Make no mistake: this is Argento on the decline. When, in one scene, Aura is force-fed some psychotropic mind berries, Argento is given the perfect opportunity to invest some of his primary color surrealism into the film, but the best he can muster is a translucent ghost ballerina twirling on the ceiling. Granted, seeing him evolve is welcome-- in theory-- but when the result looks like Trauma we can't help but be vaguely disappointed. Because it was made for a meaty-enough estimated budget of seven million dollars, one can't simply lay the film's faults on a lack of funds. Argento seems tired here. Perhaps he was disillusioned with the fact that this sort of been-there-done-that thriller was the only sort of film he could get bankrolled, or perhaps he was beginning to become exhausted with filmmaking in general after two decades of fabulous imagination and productivity. His second collaboration with his daughter Asia, 1996's The Stendhal Syndrome, would find him more focused and less flippant with the giallo material, but even that film is similarly prone to the sloppy production values and style on display in Trauma. In stark contrast to his still-vibrant works of the mid-to-late '80s, Trauma finds the hyper-garish hyperactivity of Argento's fantasy horrors waning. The film's dialogue points to a certain cynicism the filmmakers hold for their entire bloody endeavor: "He only kills when it's raining," one character points out, to which another replies, "Well, stay out of the rain."
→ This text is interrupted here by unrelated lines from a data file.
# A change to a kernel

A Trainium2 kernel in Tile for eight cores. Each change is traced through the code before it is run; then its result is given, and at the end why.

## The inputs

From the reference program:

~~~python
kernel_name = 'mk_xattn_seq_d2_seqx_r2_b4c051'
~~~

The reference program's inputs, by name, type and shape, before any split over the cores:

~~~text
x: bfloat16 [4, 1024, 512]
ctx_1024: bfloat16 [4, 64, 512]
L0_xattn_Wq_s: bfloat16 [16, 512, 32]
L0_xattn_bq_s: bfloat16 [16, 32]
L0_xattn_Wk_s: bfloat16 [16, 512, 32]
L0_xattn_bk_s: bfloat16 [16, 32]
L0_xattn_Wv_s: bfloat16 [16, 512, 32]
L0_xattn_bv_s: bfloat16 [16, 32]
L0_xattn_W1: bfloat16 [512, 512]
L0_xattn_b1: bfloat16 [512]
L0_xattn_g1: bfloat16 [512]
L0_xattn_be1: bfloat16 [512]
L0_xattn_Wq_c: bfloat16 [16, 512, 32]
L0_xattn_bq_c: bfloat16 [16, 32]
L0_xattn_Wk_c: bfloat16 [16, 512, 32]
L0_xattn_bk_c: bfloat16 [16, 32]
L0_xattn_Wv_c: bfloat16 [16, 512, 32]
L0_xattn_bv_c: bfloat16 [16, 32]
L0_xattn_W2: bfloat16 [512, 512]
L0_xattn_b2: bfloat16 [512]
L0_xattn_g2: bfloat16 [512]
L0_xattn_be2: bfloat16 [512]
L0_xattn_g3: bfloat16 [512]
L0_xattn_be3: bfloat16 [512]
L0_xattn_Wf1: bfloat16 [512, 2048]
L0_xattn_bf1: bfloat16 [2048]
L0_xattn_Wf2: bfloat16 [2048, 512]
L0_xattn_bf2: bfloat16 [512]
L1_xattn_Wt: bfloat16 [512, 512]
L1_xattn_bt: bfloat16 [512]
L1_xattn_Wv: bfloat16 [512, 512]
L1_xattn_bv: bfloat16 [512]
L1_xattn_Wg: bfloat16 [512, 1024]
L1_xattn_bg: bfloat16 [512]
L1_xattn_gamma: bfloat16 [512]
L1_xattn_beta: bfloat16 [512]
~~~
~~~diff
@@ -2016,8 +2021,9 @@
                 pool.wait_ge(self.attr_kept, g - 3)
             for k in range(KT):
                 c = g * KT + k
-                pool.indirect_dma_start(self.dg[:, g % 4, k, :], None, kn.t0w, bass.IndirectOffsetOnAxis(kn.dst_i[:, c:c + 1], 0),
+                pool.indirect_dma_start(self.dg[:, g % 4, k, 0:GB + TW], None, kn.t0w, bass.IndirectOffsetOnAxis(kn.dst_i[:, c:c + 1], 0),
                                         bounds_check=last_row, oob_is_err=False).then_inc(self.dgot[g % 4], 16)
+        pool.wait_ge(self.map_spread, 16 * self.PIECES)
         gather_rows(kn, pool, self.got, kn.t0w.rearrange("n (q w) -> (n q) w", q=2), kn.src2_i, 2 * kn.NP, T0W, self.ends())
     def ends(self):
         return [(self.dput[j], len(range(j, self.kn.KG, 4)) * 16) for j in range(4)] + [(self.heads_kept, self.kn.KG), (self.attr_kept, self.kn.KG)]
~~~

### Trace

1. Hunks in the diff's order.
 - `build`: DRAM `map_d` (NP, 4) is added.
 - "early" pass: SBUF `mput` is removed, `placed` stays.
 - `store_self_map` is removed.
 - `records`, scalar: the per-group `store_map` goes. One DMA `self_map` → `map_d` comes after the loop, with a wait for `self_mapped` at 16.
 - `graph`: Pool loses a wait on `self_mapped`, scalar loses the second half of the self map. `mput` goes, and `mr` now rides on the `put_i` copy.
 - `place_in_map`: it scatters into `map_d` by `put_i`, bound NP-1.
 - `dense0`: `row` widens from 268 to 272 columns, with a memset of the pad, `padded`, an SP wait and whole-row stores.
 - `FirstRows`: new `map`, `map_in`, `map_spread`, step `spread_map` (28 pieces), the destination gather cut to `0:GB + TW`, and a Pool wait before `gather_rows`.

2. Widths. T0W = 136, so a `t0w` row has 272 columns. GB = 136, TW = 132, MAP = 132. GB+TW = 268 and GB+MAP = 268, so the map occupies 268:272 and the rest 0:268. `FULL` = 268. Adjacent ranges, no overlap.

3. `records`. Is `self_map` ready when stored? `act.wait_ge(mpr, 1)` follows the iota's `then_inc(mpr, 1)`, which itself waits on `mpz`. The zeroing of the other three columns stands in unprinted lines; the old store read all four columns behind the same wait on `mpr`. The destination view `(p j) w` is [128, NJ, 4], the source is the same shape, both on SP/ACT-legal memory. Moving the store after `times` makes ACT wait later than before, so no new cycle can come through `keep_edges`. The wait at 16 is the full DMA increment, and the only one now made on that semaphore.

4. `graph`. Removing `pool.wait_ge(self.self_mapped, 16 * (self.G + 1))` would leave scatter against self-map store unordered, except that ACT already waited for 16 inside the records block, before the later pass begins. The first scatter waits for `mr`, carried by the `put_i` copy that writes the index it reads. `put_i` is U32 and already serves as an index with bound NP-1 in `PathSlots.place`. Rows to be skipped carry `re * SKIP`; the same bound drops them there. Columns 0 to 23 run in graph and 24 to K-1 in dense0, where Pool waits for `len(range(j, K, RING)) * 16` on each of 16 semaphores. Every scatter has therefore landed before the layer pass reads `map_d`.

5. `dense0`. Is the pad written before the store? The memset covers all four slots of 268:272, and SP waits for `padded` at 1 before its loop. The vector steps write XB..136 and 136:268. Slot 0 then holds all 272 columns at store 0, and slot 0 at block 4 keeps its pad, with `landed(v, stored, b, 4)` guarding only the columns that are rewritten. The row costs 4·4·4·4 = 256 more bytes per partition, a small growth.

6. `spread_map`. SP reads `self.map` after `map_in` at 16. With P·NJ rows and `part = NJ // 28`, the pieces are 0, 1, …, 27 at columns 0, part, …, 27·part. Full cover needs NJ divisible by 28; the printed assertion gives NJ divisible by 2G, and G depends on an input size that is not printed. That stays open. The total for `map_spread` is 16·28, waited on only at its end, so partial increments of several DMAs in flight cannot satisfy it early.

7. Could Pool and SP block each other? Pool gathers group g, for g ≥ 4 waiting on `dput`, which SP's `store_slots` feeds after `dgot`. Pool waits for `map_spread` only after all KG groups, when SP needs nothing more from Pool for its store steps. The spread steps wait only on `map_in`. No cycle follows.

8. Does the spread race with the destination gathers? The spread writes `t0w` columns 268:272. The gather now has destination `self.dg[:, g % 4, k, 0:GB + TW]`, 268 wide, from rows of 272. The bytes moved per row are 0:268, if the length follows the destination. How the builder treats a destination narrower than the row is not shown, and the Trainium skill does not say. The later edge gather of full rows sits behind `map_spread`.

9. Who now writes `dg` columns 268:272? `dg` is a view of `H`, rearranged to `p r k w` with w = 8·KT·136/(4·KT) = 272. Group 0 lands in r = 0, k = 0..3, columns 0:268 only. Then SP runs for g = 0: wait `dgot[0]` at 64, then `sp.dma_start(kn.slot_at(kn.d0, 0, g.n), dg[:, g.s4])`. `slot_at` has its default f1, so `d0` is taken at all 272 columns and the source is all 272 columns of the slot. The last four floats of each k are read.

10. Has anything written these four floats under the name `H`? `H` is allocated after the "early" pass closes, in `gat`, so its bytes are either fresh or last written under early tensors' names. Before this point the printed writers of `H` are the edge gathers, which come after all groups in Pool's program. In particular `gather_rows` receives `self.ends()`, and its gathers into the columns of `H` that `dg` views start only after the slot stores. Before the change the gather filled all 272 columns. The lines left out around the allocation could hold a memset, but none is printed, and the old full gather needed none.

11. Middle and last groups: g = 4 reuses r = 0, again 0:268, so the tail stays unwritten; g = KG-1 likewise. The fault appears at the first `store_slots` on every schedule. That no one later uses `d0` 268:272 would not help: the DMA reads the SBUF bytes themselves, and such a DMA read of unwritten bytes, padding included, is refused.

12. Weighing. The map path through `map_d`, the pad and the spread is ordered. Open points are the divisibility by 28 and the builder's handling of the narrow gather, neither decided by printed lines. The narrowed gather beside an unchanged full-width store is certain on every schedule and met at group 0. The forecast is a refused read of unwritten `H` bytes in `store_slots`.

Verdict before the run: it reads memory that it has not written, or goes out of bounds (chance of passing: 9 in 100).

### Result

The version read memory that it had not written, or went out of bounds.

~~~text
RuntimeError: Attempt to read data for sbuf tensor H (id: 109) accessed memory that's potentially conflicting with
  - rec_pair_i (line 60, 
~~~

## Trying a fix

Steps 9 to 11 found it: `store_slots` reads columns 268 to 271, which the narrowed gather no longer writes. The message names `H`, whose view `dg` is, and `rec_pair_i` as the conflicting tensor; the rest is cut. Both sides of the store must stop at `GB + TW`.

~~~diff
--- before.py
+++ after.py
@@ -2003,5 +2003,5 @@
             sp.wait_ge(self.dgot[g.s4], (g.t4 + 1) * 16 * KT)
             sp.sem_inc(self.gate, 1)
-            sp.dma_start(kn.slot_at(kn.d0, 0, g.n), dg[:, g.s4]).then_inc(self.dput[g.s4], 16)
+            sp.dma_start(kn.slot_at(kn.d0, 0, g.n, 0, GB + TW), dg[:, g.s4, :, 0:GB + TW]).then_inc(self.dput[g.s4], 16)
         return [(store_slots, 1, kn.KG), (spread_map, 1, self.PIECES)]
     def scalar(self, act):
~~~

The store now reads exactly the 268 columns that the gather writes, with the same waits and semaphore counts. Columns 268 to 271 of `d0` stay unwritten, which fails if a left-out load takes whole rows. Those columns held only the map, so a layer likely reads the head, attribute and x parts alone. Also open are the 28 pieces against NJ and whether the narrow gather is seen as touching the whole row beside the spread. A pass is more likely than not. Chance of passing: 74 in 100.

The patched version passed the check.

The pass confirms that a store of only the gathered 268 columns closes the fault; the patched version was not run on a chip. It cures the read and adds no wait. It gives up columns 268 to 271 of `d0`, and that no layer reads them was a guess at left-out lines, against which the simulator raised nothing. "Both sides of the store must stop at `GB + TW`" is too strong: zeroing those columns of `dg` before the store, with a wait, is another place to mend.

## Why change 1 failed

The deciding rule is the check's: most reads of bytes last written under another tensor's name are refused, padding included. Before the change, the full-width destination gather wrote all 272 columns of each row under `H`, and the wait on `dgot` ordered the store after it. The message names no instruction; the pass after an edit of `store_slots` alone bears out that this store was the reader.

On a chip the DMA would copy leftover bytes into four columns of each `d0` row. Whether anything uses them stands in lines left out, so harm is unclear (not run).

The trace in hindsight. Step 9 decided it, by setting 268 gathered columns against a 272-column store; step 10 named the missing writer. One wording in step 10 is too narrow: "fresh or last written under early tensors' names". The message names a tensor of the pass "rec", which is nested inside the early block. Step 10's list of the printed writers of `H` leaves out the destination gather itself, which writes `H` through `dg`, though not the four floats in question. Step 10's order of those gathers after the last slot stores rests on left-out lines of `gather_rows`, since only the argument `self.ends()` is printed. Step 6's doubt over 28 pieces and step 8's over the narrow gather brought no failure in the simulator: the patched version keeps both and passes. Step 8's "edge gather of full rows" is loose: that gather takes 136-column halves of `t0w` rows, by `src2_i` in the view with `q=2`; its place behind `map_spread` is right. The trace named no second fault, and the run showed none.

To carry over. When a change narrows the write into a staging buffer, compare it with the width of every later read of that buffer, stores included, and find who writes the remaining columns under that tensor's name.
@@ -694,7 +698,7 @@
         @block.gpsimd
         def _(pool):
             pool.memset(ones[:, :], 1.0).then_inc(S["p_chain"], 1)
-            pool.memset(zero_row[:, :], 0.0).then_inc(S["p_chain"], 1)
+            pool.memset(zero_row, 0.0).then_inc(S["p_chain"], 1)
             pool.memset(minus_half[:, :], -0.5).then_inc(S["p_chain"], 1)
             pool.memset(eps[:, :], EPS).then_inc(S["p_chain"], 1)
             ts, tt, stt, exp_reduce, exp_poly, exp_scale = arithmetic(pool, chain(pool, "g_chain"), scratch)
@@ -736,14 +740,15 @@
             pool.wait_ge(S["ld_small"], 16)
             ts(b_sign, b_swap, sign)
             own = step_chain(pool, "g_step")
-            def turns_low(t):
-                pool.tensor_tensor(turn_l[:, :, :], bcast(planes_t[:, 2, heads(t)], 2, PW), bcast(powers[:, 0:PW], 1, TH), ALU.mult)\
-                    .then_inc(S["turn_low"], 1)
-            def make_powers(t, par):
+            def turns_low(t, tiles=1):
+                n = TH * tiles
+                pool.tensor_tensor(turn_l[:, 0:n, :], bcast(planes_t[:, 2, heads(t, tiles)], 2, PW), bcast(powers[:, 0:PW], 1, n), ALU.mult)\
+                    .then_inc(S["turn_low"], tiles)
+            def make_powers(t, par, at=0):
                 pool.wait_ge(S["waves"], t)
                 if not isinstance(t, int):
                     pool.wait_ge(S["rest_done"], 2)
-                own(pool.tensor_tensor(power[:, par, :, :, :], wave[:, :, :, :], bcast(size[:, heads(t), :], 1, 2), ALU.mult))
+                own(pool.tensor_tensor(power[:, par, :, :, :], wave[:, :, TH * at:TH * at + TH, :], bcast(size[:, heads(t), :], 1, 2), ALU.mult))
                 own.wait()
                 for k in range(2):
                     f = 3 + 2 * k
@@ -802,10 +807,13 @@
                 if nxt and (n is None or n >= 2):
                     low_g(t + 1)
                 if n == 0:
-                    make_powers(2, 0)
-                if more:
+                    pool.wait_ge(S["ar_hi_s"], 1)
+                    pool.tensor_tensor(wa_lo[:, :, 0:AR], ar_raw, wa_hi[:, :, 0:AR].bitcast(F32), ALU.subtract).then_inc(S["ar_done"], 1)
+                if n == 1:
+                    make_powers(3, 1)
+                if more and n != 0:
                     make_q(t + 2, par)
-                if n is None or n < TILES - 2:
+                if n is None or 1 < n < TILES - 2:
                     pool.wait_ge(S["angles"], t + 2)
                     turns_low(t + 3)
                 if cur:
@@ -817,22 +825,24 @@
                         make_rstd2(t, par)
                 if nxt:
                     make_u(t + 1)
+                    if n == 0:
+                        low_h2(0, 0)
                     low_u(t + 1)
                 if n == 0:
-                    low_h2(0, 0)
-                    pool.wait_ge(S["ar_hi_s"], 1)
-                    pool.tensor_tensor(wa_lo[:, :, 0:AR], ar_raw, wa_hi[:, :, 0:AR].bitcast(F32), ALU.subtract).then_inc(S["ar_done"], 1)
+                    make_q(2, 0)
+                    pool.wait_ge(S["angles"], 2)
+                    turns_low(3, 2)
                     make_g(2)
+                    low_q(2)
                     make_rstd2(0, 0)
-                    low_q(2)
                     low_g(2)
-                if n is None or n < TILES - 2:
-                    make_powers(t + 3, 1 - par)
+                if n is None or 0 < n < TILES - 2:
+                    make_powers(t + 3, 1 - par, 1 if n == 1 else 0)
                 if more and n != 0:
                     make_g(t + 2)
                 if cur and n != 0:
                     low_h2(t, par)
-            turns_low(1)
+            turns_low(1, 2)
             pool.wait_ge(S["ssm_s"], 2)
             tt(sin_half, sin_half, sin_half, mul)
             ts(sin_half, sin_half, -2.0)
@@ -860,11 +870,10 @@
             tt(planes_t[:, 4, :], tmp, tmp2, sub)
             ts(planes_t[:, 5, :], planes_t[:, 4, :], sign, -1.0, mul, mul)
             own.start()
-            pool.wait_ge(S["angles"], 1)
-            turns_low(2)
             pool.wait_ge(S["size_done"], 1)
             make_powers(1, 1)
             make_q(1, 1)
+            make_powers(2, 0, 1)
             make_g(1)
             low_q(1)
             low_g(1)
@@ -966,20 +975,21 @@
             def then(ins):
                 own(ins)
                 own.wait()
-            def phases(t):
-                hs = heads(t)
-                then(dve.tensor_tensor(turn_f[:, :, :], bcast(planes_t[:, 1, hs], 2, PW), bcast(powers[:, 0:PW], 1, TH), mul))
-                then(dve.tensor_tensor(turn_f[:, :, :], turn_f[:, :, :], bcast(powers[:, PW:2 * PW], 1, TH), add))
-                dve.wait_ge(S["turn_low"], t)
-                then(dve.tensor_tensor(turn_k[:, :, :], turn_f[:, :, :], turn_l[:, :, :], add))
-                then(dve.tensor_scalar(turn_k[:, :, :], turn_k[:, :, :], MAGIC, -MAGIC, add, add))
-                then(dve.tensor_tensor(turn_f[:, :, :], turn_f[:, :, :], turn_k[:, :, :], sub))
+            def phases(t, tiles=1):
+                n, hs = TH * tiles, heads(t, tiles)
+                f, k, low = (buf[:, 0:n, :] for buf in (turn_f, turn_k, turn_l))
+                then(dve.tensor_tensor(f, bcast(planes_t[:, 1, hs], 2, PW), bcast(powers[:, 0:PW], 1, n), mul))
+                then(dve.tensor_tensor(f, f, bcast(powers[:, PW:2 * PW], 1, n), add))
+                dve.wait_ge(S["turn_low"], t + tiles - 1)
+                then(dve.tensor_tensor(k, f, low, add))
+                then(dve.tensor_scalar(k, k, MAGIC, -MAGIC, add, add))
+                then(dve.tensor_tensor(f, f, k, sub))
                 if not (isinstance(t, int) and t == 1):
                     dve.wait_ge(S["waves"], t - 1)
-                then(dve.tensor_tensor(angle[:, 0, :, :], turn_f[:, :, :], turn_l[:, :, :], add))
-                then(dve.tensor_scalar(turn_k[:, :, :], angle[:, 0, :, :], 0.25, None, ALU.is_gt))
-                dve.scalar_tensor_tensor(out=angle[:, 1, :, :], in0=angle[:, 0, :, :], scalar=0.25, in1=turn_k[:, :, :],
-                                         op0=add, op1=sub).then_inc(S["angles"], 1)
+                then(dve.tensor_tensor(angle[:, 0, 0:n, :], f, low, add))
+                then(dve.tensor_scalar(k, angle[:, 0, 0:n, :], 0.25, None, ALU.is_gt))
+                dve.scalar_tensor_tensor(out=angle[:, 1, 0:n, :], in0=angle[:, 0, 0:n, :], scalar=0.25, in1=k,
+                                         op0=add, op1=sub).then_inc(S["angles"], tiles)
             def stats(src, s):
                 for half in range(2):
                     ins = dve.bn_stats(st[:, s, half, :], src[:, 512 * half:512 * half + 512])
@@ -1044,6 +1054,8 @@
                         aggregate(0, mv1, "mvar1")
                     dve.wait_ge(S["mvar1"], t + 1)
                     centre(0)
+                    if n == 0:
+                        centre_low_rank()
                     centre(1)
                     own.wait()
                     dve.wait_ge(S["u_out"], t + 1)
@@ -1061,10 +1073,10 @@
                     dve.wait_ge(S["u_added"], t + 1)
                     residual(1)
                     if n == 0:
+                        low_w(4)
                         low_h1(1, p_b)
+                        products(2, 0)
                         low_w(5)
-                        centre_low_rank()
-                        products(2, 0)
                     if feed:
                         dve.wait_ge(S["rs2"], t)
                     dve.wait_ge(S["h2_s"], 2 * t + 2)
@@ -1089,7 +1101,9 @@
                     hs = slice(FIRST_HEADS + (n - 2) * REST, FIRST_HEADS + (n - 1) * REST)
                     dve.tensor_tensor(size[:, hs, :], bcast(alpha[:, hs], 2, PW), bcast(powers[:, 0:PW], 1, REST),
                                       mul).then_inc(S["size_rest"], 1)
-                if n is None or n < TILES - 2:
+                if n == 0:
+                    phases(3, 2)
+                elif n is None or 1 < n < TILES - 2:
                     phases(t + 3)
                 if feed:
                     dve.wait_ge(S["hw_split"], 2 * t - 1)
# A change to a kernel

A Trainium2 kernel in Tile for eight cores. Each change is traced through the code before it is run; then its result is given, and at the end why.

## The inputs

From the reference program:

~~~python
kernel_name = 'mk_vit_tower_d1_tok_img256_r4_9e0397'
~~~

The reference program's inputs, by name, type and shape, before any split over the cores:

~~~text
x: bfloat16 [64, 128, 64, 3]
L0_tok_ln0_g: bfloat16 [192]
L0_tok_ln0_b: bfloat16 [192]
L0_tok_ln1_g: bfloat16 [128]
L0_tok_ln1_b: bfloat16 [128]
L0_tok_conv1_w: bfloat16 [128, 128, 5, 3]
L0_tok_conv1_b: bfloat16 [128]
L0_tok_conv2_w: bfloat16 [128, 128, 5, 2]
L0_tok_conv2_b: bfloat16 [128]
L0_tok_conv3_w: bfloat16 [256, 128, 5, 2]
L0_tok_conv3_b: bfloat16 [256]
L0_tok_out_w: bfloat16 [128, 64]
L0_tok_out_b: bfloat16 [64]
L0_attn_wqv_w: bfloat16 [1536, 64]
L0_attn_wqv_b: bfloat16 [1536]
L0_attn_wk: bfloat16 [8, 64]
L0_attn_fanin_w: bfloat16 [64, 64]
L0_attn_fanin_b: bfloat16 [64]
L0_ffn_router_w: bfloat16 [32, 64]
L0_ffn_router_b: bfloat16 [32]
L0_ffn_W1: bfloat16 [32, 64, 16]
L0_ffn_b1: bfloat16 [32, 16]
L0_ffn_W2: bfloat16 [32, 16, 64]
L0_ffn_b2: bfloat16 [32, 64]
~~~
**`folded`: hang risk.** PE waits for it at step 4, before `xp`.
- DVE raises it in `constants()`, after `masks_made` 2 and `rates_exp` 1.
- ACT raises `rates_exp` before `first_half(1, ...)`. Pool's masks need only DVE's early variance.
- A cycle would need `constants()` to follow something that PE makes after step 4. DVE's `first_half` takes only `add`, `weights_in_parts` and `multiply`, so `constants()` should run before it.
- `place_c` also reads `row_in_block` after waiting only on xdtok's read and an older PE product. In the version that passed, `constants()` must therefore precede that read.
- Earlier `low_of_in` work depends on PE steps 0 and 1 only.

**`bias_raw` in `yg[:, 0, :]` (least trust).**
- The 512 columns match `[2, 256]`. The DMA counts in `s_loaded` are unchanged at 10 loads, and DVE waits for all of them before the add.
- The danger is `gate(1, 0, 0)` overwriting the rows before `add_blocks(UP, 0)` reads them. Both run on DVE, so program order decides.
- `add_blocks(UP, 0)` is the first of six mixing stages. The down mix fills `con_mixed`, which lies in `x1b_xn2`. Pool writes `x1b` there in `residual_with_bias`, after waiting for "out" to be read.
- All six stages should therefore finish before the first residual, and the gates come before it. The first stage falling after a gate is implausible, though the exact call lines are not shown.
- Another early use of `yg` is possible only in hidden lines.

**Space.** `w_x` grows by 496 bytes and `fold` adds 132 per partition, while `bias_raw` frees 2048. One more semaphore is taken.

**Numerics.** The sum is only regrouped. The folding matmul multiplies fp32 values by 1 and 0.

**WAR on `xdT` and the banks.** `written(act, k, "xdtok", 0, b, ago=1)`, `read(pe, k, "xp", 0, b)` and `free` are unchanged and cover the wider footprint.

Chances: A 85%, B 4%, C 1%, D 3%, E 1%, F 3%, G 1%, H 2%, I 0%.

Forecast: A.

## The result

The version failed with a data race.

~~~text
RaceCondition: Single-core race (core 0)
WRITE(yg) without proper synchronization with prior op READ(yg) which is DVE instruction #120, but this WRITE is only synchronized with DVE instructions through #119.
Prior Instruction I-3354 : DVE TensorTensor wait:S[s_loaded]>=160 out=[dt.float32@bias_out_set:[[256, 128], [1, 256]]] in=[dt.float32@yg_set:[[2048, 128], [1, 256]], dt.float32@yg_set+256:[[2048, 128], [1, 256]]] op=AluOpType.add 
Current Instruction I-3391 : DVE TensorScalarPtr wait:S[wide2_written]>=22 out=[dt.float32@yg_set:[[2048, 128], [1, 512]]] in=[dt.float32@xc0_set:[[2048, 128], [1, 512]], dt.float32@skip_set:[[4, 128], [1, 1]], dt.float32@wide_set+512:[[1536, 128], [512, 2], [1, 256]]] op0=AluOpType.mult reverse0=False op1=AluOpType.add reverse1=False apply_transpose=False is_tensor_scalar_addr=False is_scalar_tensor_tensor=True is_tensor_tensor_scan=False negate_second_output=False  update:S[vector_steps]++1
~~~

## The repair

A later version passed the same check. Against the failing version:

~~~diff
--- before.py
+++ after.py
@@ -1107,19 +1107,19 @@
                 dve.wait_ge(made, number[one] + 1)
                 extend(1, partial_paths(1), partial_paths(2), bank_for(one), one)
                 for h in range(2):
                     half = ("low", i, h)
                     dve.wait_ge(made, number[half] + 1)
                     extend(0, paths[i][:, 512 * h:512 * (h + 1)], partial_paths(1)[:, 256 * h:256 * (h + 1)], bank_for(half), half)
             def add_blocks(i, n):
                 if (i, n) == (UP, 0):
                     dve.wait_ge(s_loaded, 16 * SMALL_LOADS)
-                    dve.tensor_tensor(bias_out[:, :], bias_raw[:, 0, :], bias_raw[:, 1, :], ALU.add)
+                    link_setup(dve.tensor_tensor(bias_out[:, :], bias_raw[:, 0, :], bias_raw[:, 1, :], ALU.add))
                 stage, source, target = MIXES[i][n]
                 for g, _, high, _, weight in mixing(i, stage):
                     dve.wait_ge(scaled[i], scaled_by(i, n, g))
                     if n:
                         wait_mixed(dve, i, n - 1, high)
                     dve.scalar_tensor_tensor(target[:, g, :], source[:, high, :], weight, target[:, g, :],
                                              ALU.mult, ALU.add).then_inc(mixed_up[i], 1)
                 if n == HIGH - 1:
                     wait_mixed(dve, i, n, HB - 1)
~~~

  1. I will always have a special place in my heart for Trauma. This film and Phenomena (Creepers at the time) were my introduction to Italian horror when I was a kid. Maybe it's because it is impossible for me to see this without my nostalgic glasses on but I think there's a lot of magic here. There's also a lot of stupid too. The whole anorexic angle is handled with all the sensitivity of boxing gloves soaked in Novocaine.

    1. I can imagine an alternate world in which I'd caught this one earlier on and thus I have more affection for it. But as it stands on Earth Prime, it's just too derivative for me. It's weird and stupid, surely, and that carries some appeal, but it's not quite weird and stupid enough. (Well, maybe stupid enough...)

      Phenomena, however, is my jam. I will watch teen Jennifer Connelly command swarms of insects and befriend razor-wielding chimps any day.

  2. Argento as a director frustrates me immensely. Inarguably, his earliest work is his best, but even his stupid films have flashes of great creativity. My reading of his work is that over the course of his life he became irrevocably trapped into being "Dario Argento" (in quotation marks) which castrated him artistically. I wish he had branched out into completely unrelated and disparate genres eary in his career.

    1. Thanks for the comment!

      I'm in total agreement with you. The specter of "Dario Argento" has certainly haunted his later work (I'm finding), and those ingrained expectations have clearly sucked a lot of enthusiasm from him as the years wear on. Watching any interview with the man conducted in the last two decades is a depressing venture: he couldn't care less about his lionized past. But even then he persists in baffling me with a film like Sleepless (2001), which seems to be almost cantankerously protecting the reputation of the sort of horror film he has made his name on, as if he still holds some fondness for the genre deep down inside.

      We can only wonder what would have happened if his early comedy-drama The Five Days (1973) had been a hit.